Data entries
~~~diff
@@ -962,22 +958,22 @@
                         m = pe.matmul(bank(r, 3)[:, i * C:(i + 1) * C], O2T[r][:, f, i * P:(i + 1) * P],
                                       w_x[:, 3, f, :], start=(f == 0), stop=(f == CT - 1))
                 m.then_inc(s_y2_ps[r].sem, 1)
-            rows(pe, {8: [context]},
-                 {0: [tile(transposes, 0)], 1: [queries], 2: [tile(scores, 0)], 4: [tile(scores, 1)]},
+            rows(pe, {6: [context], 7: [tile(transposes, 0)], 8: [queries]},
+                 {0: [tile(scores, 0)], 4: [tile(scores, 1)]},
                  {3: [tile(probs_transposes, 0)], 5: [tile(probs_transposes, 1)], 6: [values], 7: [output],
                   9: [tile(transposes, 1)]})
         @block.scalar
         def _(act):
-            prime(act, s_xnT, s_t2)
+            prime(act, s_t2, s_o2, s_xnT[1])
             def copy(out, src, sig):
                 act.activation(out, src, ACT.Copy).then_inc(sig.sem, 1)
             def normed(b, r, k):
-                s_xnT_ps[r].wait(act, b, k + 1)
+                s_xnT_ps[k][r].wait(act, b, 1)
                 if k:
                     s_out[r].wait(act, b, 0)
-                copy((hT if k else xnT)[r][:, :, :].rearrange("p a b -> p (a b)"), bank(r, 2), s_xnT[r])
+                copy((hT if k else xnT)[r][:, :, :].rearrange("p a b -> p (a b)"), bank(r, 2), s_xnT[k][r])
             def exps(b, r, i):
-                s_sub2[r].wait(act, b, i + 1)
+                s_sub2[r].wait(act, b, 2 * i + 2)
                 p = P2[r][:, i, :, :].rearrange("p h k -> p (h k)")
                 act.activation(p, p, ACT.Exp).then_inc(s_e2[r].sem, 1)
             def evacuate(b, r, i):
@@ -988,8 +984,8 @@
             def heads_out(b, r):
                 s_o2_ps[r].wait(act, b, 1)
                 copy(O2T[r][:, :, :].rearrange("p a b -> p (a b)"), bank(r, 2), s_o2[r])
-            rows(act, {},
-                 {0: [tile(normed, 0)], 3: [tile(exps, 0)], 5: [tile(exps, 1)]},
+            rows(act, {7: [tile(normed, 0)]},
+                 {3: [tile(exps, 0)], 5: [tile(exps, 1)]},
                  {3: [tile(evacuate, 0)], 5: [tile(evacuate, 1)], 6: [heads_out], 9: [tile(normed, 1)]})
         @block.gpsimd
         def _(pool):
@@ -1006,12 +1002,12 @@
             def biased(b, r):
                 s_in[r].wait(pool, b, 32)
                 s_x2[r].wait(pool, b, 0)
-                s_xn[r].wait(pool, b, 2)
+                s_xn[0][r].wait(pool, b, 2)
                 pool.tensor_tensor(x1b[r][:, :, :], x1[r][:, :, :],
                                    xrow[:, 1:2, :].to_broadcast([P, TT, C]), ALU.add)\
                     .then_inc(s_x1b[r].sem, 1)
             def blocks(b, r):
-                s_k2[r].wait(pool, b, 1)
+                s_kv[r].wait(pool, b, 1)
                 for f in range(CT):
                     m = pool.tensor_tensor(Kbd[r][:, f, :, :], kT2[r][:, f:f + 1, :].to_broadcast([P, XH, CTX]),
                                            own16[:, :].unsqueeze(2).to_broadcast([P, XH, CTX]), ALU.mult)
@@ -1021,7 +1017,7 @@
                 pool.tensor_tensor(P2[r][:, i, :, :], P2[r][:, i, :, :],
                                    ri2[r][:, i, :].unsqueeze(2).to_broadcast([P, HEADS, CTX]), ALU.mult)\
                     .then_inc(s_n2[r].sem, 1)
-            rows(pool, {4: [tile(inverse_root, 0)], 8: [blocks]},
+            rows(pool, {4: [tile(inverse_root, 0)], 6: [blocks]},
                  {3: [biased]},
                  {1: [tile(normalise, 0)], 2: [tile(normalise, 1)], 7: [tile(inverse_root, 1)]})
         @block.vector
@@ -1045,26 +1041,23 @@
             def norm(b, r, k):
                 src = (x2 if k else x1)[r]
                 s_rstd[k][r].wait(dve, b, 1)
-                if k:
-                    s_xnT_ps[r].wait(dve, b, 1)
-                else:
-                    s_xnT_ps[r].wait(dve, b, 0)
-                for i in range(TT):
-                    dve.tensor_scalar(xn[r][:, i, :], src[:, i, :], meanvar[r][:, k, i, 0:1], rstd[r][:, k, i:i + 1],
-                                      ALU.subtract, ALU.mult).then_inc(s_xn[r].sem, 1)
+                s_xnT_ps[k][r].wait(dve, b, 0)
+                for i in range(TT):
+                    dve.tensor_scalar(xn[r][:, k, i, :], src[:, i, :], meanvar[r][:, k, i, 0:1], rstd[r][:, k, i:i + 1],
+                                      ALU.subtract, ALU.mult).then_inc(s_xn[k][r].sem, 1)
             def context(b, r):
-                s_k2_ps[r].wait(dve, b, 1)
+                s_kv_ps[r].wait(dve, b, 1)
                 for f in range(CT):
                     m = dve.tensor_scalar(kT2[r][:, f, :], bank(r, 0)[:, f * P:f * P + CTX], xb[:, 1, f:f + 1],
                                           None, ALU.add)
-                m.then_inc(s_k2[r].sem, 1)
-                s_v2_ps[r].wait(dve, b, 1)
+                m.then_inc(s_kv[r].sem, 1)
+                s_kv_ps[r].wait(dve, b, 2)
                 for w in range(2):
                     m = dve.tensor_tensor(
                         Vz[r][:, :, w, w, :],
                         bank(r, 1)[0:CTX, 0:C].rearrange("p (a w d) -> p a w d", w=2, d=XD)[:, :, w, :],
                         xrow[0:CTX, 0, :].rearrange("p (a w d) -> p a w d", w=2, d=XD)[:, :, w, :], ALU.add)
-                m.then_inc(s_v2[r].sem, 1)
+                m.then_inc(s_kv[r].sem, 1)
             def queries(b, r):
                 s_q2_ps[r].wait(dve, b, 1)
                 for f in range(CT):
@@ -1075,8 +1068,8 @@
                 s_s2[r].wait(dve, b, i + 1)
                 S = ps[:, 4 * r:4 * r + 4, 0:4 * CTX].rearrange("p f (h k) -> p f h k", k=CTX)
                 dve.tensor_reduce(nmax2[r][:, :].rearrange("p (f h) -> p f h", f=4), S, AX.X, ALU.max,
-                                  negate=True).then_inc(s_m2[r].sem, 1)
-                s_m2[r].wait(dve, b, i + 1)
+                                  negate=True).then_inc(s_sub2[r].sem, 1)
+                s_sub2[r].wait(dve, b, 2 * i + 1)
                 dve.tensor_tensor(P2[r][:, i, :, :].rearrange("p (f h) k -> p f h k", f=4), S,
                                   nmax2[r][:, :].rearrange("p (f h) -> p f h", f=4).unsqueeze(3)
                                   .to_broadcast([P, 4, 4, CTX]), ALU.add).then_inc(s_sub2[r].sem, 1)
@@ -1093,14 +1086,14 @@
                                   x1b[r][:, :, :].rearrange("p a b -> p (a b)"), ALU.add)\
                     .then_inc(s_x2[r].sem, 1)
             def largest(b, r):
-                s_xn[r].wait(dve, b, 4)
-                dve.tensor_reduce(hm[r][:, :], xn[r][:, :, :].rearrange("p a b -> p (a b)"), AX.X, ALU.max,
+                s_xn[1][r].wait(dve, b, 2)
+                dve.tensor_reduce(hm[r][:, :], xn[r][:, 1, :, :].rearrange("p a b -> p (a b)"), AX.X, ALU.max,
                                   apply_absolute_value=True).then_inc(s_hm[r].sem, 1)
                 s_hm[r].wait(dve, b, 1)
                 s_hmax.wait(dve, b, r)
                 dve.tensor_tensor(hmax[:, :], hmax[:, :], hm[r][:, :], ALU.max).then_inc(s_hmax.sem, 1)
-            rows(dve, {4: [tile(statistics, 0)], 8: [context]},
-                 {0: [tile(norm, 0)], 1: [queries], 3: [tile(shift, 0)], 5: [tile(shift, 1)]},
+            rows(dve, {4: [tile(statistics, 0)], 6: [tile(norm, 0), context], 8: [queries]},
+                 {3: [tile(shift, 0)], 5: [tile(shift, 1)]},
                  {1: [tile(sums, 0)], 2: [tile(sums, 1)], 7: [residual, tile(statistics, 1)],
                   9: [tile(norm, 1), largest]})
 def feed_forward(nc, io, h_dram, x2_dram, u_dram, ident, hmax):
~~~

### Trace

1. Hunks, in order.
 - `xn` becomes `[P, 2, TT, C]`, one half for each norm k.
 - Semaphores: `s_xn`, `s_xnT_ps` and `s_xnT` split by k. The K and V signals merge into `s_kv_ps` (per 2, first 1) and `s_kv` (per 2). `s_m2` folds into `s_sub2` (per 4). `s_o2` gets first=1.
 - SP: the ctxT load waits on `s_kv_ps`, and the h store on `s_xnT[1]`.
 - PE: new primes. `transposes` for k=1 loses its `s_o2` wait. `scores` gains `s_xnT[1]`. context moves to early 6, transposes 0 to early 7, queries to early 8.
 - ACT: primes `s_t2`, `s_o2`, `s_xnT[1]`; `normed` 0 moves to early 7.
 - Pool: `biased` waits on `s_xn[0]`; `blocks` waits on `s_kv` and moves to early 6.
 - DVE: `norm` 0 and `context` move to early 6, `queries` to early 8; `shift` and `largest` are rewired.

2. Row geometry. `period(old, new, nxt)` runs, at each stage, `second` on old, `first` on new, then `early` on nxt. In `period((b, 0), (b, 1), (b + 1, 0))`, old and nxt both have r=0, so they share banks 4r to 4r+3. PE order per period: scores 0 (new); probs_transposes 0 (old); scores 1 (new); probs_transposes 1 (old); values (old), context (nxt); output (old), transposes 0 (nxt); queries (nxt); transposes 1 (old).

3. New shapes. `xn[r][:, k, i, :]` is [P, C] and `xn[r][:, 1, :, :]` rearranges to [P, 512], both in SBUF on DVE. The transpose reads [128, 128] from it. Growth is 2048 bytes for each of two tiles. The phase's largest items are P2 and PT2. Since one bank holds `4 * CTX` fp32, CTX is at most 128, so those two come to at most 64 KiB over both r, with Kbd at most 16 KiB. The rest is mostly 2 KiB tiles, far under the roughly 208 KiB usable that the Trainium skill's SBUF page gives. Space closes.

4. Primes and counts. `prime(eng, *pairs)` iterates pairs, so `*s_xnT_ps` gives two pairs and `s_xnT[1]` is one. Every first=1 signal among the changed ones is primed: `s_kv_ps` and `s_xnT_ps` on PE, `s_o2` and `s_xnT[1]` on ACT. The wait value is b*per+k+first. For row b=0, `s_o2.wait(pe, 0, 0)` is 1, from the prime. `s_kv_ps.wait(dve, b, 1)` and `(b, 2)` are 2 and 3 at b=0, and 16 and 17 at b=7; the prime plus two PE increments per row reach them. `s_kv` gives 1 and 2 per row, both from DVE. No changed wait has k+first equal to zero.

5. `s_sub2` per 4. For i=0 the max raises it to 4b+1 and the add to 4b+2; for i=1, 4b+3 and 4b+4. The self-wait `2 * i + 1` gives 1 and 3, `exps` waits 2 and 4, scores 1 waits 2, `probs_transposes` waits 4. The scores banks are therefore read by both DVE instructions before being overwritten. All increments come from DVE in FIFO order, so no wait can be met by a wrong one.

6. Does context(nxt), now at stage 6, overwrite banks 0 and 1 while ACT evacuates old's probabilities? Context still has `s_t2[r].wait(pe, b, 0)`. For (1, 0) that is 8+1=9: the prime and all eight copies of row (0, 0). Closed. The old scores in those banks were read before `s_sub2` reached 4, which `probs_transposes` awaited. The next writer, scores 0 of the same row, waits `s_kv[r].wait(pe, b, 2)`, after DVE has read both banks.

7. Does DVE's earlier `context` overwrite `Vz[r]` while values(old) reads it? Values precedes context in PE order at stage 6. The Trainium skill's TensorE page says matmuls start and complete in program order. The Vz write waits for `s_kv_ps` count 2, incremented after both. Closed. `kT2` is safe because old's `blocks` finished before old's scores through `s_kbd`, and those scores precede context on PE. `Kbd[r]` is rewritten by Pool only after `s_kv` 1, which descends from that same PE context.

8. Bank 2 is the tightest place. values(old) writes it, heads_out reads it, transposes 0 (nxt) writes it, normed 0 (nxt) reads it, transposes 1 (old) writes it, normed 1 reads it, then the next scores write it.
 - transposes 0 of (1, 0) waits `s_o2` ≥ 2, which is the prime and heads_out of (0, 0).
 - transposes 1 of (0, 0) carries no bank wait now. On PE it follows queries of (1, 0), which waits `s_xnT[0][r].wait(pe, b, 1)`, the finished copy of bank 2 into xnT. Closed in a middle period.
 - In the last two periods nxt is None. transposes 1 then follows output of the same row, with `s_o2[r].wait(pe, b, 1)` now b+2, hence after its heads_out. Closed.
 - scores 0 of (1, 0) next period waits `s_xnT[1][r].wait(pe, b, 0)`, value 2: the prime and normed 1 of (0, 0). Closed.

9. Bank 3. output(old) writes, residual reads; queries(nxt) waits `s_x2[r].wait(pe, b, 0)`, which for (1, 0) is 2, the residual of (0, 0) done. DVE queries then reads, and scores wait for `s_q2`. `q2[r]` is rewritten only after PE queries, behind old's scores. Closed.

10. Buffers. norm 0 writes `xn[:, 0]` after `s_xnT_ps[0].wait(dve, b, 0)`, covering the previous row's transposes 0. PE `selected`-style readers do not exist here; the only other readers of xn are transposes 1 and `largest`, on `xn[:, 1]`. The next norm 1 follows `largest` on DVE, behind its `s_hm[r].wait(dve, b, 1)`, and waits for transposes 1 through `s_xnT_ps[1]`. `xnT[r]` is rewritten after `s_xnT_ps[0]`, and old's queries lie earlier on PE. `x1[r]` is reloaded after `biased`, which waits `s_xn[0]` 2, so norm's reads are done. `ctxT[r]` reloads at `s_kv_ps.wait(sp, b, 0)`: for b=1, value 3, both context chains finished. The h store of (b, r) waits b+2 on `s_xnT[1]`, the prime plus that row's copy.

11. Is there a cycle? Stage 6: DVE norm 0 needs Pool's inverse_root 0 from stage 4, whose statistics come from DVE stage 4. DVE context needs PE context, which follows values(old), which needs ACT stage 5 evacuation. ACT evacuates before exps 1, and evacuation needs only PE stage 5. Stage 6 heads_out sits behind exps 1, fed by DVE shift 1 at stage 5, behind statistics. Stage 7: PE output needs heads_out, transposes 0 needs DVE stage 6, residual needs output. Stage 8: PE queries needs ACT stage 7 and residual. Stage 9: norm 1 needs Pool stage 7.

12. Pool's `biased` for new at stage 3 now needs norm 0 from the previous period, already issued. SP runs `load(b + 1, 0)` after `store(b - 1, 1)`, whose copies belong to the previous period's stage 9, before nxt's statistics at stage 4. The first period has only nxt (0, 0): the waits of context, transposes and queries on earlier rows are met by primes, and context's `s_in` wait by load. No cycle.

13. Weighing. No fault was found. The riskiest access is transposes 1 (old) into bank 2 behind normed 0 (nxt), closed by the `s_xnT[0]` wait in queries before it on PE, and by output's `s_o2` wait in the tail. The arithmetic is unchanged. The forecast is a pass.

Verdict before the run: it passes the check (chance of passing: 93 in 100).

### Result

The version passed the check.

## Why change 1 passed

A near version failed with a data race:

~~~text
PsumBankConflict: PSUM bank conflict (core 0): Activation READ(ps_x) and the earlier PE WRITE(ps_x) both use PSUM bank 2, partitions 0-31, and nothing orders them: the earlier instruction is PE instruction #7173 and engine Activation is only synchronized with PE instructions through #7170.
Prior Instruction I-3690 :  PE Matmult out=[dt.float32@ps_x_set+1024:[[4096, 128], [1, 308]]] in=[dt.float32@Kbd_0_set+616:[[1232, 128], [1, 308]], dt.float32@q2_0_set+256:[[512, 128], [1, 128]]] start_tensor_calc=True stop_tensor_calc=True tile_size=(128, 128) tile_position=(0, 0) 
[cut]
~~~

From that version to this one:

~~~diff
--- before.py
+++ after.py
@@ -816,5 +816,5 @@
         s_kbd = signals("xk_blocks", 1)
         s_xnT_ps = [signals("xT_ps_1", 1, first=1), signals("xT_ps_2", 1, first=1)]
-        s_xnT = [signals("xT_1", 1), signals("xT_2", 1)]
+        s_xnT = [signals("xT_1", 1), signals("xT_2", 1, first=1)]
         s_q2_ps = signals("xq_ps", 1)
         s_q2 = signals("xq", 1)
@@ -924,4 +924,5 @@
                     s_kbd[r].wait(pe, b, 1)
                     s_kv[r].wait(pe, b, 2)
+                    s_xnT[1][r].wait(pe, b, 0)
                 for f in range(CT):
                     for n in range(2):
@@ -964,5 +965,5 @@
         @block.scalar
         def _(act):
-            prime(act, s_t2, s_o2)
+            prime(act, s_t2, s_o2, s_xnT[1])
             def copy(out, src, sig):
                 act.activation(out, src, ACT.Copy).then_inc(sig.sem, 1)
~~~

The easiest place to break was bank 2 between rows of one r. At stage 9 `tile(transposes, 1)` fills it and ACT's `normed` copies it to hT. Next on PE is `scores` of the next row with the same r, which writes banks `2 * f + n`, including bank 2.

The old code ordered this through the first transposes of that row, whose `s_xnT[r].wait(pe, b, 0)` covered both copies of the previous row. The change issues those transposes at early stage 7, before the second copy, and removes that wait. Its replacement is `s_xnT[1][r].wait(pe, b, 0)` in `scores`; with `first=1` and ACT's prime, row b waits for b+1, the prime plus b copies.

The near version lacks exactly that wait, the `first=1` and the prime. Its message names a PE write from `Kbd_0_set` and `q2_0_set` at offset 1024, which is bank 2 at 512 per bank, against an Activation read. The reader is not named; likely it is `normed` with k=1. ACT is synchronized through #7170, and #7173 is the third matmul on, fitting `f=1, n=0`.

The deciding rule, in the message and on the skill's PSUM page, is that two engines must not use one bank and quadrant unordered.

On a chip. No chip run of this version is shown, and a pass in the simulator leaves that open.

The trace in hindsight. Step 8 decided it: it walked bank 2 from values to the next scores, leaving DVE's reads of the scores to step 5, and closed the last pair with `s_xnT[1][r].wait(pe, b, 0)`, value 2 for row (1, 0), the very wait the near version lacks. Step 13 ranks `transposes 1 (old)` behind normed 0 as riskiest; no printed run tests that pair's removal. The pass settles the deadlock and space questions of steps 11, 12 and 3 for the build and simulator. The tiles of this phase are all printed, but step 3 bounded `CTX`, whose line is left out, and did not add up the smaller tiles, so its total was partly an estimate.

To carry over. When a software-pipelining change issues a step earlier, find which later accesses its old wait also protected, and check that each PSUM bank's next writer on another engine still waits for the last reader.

• **Your assignment**: Copy the lines above exactly, beginning at the line that has "to early 6." and stopping after the line that has "2. Row geometry.", and omit the rest.

• **Answer for the task**:
 - Pool: `biased` waits on `s_xn[0]`; `blocks` waits on `s_kv` and moves to early 6.
 - DVE: `norm` 0 and `context` move to early 6, `queries` to early 8; `shift` and `largest` are rewired.

2. Row geometry. `period(old, new, nxt)` runs, at each stage, `second` on old, `first` on new, then `early` on nxt. In `period((b, 0), (b, 1), (b + 1, 0))`, old and nxt both have r=0, so they share banks 4r to 4r+3. PE order per period: scores 0 (new); probs_transposes 0 (old); scores 1 (new); probs_transposes 1 (old); values (old), context (nxt); output (old), transposes 0 (nxt); queries (nxt); transposes 1 (old).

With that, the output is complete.